What made the product believable

Voice-first onboarding and live rounds with native interruption support.
Visible world progression mapped to beautifully rendered hex district territories.
Vision quest loop with backend structure unlocks + rewards.
Squad/event/leaderboard surfaces tied directly to persisted global state.
An end-to-end flow that feels like a polished production app, not a static prototype.

If you want to build this pattern

Start with architecture, not UI:

Define trust boundaries early.
Keep model outputs non-authoritative.
Design tools as strictly-typed contracts.
Make every mutation rate-limited and auditable.
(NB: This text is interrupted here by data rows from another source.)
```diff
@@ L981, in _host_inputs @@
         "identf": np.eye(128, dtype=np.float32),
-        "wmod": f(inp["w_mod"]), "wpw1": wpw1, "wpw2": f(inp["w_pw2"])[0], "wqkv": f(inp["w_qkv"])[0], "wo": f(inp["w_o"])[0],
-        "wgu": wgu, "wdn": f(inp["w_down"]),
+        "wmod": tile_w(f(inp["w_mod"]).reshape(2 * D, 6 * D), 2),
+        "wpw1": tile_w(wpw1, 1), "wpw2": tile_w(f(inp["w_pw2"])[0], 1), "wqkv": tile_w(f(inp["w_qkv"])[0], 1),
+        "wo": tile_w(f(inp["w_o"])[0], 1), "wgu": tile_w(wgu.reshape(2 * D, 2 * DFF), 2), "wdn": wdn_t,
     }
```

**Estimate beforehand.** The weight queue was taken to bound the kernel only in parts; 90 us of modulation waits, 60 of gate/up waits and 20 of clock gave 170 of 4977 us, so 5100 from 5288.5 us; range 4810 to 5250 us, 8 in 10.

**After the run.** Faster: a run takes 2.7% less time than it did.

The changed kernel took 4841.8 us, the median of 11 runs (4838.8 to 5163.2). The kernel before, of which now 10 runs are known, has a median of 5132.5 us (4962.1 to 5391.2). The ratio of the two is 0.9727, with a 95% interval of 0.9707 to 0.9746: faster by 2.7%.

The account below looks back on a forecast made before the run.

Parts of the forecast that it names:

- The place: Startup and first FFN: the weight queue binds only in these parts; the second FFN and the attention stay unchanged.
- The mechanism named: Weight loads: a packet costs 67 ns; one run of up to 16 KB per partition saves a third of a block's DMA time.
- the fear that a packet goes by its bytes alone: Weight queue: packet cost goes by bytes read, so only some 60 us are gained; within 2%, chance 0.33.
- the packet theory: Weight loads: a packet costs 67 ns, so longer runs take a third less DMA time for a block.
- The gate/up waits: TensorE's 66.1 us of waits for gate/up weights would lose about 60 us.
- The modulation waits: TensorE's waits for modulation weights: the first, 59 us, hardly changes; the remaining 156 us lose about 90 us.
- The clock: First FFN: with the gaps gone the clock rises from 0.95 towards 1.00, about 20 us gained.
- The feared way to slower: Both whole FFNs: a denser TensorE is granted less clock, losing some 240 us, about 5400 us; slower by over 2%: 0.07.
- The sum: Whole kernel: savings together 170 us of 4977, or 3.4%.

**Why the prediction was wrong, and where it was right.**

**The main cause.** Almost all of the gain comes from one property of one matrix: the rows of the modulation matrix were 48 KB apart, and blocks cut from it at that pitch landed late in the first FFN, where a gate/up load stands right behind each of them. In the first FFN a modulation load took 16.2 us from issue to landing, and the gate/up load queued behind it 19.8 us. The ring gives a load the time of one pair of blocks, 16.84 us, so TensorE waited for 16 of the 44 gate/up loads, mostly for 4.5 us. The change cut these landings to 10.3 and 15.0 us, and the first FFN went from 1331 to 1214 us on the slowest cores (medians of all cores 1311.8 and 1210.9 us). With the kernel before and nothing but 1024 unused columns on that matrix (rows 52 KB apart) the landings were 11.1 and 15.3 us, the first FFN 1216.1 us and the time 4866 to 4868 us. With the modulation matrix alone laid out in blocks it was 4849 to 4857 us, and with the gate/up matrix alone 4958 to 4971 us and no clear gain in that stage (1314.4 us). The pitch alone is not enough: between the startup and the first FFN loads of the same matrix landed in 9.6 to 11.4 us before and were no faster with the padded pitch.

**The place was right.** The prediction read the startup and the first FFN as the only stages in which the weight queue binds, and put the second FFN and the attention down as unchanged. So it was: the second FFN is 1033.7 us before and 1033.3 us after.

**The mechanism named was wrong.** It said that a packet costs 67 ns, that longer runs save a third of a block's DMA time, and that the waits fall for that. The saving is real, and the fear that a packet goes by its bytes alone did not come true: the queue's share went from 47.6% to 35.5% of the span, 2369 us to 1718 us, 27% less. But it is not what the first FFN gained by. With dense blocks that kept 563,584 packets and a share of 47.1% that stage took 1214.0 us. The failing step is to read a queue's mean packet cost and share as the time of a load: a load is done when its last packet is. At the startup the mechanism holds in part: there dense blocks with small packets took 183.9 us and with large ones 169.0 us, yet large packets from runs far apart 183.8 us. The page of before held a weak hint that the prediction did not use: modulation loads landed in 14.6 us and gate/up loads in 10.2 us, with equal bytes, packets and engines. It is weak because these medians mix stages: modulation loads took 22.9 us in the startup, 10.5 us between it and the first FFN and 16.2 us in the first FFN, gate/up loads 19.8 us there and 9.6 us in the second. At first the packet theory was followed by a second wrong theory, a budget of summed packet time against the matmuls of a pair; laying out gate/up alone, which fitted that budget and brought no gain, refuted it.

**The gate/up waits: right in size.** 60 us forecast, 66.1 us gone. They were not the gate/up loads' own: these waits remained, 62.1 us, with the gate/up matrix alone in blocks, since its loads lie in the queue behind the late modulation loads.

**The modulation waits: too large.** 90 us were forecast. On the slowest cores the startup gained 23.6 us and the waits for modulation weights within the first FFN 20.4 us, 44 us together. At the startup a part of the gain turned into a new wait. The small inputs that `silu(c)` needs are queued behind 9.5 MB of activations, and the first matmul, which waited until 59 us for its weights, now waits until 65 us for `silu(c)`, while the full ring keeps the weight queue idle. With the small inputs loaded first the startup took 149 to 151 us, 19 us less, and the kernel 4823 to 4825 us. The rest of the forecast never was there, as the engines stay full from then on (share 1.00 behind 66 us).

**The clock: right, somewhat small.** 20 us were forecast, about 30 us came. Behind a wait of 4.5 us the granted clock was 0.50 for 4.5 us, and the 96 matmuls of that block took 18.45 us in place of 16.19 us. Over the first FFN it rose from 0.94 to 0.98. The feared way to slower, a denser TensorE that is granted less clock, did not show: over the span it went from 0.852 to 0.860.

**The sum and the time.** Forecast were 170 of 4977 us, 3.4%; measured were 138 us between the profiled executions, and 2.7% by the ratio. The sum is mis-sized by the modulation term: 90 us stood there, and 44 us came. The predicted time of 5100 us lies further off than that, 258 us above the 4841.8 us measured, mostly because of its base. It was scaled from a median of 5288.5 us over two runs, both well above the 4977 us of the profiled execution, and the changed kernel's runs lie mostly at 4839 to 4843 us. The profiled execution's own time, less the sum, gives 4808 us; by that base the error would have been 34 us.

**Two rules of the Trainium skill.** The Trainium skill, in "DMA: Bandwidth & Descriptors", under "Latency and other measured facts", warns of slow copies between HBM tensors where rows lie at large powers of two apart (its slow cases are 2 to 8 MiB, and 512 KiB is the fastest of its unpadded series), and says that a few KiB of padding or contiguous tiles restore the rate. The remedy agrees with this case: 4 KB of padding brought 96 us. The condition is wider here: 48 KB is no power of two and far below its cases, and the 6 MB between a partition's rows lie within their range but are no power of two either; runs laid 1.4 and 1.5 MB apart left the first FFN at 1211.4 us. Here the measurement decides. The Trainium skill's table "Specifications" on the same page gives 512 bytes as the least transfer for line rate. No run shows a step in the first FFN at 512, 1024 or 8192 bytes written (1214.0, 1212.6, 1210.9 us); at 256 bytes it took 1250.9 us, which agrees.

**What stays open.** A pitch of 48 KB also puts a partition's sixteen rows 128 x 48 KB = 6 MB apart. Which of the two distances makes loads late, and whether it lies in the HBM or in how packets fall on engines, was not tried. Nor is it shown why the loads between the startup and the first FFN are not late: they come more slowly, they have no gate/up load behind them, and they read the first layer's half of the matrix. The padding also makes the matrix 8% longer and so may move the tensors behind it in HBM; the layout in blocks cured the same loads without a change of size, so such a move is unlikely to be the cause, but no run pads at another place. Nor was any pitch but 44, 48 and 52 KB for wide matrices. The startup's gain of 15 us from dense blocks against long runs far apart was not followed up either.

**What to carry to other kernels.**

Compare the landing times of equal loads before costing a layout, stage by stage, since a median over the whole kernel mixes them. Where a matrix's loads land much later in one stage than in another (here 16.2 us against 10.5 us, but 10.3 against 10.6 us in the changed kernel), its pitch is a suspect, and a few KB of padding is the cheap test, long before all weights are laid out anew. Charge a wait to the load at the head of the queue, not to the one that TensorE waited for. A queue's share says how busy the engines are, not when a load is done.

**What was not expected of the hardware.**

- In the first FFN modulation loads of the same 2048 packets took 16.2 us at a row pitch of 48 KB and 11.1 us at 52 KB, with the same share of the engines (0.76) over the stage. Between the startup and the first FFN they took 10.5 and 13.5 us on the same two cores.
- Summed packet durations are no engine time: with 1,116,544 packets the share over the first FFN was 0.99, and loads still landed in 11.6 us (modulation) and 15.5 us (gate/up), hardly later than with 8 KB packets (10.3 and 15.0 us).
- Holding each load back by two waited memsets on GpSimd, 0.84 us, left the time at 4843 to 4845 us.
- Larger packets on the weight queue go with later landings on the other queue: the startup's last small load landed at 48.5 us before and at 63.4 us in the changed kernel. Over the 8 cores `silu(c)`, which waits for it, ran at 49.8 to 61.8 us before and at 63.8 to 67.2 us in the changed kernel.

You will move faster and break less.

Final thoughts

Mimz was built to demonstrate that live multimodal AI can power a polished mobile product, not just a standalone tech demo.

The key insight was simple: realtime interaction belongs on the client-to-model path, while truth belongs on the backend-to-data path.

That split made it possible to ship something that is fast, expressive, and ready for production.